Wonju Gymnasium
- Interactive map of Wonju Gymnasium
- Full name: Wonju General Gymnasium
- Location: Wonju, South Korea
- Owner: Wonju
- Operator: Wonju Cultural and Sports Office
- Capacity: 4,600 seats
- Surface: 23,034 m^{2} floor area

Construction
- Opened: August 10, 2013
- Cost: ₩5,000,000,000

Tenant
- Wonju DB Promy

= Wonju Gymnasium =

Sports venue in Wonju, South Korea

Wonju Gymnasium is an arena in Wonju, South Korea. It is the home arena of the Wonju DB Promy of the Korean Basketball League. The complex includes above-ground and basement parking space as well as the team's training facilities and clubhouse, which is connected to the arena via a special underground walkway.

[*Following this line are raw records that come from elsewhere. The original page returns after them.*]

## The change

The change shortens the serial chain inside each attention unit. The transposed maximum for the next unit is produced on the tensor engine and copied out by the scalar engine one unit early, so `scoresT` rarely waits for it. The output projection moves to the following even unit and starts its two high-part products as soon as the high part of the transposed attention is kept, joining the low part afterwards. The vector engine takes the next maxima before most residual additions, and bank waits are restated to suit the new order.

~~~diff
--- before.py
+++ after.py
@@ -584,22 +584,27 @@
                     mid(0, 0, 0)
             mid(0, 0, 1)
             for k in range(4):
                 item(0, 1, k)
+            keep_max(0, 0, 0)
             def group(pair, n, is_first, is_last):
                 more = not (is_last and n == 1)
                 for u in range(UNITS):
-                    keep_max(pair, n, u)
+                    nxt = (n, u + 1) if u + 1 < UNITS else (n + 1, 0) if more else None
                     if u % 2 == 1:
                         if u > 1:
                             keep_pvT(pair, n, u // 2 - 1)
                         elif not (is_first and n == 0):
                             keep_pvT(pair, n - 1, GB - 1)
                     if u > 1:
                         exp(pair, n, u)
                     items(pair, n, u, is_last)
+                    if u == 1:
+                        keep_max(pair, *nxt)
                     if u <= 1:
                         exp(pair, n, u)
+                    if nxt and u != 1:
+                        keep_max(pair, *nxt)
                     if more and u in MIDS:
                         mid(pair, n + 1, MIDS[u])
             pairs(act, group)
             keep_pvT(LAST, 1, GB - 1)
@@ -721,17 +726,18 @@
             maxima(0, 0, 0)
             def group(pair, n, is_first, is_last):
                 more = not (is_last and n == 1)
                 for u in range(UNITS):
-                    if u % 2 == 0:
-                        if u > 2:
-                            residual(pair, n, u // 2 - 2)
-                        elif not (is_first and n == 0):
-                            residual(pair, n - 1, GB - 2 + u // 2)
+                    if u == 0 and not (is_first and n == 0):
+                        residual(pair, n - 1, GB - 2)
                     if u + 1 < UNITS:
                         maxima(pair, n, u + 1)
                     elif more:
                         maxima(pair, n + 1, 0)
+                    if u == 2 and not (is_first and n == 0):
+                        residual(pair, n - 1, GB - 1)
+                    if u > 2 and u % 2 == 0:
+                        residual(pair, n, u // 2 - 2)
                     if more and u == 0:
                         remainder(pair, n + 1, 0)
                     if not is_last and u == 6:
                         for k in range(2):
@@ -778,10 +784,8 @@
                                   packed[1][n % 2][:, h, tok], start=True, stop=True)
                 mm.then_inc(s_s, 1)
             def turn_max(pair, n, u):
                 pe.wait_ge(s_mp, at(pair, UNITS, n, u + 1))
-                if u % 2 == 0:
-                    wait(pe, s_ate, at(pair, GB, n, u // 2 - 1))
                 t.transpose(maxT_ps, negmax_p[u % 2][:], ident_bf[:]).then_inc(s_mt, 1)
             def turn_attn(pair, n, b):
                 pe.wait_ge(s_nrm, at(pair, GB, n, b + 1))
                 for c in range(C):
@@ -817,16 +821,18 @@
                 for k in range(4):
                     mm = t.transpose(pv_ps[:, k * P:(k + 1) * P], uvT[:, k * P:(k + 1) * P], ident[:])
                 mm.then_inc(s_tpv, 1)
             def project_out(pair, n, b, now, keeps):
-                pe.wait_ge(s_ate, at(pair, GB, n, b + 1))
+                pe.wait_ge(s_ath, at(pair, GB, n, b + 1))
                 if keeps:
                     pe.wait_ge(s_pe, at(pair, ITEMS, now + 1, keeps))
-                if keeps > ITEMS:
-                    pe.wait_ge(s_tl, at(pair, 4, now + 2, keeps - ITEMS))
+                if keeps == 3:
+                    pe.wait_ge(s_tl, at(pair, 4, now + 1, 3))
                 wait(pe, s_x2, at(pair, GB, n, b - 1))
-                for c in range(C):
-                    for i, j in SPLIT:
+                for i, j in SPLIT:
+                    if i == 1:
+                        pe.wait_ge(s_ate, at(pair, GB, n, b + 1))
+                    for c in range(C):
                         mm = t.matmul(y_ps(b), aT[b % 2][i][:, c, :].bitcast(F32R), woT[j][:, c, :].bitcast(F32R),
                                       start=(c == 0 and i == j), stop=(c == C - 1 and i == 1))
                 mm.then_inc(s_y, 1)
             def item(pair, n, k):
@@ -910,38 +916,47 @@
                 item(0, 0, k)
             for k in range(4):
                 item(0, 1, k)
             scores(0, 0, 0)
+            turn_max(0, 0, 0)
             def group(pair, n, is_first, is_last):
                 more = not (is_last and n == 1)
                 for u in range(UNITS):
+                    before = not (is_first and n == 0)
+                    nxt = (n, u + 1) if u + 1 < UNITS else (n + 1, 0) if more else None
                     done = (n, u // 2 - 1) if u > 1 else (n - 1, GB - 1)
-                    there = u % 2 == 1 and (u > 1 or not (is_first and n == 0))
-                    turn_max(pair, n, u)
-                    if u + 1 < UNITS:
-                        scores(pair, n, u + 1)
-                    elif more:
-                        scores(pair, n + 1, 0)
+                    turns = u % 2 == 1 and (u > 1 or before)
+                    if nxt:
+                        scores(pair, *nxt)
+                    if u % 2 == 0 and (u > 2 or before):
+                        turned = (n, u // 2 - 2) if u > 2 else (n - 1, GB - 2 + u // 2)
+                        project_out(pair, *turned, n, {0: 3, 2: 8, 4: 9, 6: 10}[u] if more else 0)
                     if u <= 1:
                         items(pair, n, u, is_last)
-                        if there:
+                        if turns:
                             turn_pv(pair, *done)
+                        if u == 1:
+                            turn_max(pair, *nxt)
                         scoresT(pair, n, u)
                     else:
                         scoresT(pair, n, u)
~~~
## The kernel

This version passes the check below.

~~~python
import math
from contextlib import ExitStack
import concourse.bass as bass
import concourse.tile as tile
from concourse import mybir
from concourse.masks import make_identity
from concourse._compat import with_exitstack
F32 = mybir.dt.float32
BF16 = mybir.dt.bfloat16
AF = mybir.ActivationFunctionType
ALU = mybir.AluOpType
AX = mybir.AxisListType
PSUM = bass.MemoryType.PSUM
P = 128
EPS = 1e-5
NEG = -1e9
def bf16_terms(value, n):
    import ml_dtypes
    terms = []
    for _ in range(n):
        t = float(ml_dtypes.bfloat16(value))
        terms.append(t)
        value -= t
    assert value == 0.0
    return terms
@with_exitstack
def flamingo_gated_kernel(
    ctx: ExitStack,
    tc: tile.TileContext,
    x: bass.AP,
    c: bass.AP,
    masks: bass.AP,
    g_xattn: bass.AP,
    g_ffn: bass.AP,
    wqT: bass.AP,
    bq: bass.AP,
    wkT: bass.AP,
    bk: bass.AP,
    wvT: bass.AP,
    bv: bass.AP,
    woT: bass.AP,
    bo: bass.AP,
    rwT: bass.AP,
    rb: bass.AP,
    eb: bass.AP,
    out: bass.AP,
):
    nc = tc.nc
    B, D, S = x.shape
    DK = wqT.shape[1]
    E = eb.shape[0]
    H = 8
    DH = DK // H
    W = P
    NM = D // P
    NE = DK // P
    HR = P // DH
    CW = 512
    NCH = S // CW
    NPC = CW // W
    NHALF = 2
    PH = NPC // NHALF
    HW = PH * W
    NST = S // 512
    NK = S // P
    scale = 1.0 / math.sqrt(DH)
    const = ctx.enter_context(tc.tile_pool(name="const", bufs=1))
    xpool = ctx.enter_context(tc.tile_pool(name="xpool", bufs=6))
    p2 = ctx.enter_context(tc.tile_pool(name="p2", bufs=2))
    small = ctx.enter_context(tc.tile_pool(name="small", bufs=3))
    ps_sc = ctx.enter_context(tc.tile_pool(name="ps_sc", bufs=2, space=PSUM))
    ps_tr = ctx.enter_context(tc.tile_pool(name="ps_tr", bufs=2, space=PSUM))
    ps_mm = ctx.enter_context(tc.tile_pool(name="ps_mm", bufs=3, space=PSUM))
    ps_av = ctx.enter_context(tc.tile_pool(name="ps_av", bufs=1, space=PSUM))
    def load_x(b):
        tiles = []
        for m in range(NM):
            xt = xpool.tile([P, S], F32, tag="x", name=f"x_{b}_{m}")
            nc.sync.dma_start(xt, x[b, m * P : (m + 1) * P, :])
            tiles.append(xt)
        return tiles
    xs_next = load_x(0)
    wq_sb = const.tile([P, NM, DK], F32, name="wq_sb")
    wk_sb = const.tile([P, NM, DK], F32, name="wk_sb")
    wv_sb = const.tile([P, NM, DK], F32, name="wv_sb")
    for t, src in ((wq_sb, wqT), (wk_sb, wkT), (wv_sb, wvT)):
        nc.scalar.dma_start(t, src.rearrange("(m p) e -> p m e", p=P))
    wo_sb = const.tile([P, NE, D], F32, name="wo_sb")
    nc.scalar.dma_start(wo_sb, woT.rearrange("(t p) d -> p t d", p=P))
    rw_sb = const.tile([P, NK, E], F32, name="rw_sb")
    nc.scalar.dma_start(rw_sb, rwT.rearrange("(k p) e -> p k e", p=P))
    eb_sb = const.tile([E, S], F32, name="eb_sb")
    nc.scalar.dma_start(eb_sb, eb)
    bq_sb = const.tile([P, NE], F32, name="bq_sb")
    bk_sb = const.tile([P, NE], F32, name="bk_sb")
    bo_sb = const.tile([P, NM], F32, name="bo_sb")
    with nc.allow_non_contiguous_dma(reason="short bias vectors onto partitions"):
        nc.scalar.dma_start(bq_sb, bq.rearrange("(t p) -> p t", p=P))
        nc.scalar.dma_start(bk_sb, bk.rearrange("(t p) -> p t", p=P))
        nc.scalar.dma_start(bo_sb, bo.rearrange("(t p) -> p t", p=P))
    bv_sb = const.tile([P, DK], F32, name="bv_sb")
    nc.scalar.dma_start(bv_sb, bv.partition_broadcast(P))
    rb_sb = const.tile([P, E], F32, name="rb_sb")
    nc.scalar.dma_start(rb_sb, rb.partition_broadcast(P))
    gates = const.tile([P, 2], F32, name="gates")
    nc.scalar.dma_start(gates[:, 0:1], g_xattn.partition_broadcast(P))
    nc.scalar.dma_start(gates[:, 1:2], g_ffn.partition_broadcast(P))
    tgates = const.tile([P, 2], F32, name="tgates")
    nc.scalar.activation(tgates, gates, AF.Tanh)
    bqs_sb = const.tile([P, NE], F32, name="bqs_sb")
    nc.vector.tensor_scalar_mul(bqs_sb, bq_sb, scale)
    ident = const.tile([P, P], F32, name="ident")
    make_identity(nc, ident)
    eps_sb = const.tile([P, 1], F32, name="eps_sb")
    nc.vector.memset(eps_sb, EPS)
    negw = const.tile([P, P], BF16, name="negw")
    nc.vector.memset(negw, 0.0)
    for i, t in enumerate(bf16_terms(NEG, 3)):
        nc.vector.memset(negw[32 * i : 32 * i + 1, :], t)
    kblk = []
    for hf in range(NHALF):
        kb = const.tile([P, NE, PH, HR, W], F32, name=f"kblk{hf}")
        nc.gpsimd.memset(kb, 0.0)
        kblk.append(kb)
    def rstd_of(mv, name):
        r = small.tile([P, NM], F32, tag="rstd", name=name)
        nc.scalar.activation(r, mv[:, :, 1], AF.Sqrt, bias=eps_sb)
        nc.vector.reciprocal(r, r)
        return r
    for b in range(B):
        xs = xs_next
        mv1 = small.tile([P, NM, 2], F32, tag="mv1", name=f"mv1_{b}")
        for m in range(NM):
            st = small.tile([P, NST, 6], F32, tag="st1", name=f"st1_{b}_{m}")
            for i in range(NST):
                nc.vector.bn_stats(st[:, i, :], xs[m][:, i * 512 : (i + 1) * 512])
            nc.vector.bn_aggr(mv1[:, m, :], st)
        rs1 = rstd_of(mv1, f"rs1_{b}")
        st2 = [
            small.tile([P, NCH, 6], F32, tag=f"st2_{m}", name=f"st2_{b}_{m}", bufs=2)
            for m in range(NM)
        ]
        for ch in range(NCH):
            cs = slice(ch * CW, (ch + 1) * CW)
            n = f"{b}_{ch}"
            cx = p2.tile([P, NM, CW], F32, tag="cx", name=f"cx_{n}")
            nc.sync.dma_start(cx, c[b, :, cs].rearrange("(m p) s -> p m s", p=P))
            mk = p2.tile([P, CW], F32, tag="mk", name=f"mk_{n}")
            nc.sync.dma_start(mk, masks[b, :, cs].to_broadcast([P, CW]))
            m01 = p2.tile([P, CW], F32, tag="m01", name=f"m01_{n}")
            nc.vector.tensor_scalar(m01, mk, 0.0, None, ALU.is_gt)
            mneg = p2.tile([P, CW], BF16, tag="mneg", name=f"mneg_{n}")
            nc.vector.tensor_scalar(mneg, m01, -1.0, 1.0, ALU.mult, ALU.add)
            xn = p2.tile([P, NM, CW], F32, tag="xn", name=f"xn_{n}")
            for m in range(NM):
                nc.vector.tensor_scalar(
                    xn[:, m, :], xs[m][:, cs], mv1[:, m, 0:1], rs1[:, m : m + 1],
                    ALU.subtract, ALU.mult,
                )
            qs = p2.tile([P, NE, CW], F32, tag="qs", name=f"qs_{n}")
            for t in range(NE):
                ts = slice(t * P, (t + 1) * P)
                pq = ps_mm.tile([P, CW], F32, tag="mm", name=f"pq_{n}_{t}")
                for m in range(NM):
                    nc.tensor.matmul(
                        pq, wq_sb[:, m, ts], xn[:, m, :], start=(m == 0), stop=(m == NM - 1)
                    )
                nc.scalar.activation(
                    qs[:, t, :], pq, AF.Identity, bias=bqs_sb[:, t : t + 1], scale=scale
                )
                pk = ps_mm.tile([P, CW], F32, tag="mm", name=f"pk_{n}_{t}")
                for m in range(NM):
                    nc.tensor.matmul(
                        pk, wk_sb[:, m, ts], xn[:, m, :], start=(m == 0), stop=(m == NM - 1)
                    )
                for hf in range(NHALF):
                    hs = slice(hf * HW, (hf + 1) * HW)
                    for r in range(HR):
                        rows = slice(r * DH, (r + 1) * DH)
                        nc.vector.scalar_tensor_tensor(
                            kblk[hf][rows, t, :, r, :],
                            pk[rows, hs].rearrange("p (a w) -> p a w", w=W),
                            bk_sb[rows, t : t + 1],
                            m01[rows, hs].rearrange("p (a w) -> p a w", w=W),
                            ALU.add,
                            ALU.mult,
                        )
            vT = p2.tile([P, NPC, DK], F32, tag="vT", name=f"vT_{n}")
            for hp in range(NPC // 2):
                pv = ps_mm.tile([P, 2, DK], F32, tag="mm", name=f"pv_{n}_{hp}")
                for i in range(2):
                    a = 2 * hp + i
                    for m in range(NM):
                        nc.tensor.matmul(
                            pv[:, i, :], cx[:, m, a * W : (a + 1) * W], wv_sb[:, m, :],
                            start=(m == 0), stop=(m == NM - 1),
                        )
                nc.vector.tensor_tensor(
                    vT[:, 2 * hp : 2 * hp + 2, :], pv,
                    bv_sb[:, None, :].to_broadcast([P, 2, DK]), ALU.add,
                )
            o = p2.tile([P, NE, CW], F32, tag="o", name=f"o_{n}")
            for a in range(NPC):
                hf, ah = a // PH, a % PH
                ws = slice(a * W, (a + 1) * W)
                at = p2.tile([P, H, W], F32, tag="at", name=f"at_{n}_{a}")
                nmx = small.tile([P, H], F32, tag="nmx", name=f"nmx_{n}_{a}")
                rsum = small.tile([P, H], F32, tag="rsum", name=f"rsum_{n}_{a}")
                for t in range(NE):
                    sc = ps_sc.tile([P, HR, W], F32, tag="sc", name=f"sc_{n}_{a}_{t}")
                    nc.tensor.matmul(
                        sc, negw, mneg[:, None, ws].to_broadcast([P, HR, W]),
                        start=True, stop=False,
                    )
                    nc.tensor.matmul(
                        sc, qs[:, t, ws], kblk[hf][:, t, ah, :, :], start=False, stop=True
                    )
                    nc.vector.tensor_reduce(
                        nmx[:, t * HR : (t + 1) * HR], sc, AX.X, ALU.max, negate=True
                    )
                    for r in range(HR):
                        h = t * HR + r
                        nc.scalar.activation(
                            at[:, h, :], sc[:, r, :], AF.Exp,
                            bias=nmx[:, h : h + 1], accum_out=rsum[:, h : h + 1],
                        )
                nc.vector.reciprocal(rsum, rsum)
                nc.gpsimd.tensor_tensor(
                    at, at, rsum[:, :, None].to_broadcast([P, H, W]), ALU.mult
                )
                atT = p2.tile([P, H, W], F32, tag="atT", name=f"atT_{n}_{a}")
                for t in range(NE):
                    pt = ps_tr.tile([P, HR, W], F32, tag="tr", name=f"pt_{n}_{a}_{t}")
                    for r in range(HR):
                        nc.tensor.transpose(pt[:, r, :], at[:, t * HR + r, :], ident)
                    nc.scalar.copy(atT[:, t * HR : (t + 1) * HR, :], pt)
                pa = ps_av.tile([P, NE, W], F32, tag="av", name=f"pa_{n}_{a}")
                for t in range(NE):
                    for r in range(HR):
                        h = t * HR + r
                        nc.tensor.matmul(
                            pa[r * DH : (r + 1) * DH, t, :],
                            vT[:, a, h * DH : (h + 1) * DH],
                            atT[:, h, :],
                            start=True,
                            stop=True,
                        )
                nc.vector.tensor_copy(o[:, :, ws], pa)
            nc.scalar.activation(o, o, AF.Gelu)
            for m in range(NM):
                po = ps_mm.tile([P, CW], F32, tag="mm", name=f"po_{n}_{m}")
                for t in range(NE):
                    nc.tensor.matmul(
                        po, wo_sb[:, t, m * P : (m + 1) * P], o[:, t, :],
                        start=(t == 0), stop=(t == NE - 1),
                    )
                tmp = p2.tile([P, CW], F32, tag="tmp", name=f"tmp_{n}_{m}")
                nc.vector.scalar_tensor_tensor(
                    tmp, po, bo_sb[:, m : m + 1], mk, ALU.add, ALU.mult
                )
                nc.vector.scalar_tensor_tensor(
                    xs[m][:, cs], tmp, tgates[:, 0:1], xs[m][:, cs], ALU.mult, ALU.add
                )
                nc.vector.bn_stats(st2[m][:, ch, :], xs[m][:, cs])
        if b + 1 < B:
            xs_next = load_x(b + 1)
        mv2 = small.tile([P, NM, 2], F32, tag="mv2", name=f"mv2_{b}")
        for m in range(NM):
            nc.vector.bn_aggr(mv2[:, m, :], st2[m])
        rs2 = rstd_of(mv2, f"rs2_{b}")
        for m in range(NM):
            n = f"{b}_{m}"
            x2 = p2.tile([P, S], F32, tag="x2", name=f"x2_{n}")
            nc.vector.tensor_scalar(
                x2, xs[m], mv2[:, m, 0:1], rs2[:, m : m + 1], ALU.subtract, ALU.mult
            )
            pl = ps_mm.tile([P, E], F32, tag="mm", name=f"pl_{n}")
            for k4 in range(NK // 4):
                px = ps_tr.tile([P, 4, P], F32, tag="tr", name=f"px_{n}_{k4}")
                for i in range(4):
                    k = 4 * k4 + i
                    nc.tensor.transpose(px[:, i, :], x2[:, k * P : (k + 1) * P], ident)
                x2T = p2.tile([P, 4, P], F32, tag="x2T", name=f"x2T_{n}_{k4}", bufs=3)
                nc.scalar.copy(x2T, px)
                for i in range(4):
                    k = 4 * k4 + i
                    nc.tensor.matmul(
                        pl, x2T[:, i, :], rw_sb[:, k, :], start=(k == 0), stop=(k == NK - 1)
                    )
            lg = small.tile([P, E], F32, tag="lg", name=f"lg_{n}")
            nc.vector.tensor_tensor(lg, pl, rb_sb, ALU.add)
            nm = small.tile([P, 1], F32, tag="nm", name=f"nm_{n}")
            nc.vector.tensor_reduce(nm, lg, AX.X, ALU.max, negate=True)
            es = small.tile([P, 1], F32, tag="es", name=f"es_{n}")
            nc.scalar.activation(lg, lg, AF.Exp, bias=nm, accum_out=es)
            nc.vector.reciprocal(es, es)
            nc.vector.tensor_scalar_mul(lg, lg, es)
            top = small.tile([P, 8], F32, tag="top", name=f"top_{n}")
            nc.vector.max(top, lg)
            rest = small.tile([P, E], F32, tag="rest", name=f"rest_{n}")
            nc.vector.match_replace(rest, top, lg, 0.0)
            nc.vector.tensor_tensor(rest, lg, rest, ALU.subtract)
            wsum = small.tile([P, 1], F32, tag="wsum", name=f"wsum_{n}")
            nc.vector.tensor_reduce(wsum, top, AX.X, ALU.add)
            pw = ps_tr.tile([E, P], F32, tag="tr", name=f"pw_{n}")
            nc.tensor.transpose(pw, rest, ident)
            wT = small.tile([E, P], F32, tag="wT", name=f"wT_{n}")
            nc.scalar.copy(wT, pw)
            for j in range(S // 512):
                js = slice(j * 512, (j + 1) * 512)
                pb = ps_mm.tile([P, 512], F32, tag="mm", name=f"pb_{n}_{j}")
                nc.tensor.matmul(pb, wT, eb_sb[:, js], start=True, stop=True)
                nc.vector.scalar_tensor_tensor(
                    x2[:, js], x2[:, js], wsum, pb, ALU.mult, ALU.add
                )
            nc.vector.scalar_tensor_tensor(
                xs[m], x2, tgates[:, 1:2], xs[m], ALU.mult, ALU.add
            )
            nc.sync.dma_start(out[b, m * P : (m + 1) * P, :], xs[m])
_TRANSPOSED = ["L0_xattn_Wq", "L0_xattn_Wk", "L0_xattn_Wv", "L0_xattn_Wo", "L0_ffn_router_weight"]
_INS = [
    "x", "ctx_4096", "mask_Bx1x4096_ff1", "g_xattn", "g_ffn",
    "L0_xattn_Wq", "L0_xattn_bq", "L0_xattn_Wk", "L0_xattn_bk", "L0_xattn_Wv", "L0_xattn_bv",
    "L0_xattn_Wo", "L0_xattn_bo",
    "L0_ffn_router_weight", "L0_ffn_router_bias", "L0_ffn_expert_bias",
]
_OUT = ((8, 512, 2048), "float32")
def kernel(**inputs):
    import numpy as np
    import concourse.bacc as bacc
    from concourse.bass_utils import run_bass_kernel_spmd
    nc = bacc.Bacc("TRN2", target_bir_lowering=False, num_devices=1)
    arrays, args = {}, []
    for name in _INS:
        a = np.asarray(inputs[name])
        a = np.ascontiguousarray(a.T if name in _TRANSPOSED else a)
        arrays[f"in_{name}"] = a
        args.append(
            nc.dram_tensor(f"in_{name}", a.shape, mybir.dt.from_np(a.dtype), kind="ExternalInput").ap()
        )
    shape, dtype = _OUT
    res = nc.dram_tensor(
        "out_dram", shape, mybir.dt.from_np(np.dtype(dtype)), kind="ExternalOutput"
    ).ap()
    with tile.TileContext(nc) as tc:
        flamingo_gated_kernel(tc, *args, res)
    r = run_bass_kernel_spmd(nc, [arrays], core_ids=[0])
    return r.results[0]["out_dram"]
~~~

Prior to the opening of the Wonju Gymnasium, Wonju DB Promy had played at the outdated and much-maligned Chiak Gymnasium and did not have its own dedicated training ground and facilities. Its players had to work out at local neighborhood gyms. The lack of funding from the pre-Dongbu Insurance era meant that the Chiak Gymnasium was never renovated to meet modern-day standards despite drawing some of the biggest game-day crowds among the KBL teams. The Wonju municipal government agreed to invest ₩5 billion into the construction of a new purpose-built arena. It opened in time for the 2013–14 season.

==Events==
In addition to basketball, Wonju Gymnasium has been used for concerts and other large-scale events during the off-season. It hosted the 4th APAN Star Awards, the 2026 LCK season Road to MSI esports tournament, and several Road Fighting Championship events.

During the COVID-19 pandemic, the arena doubled as a testing site for local residents.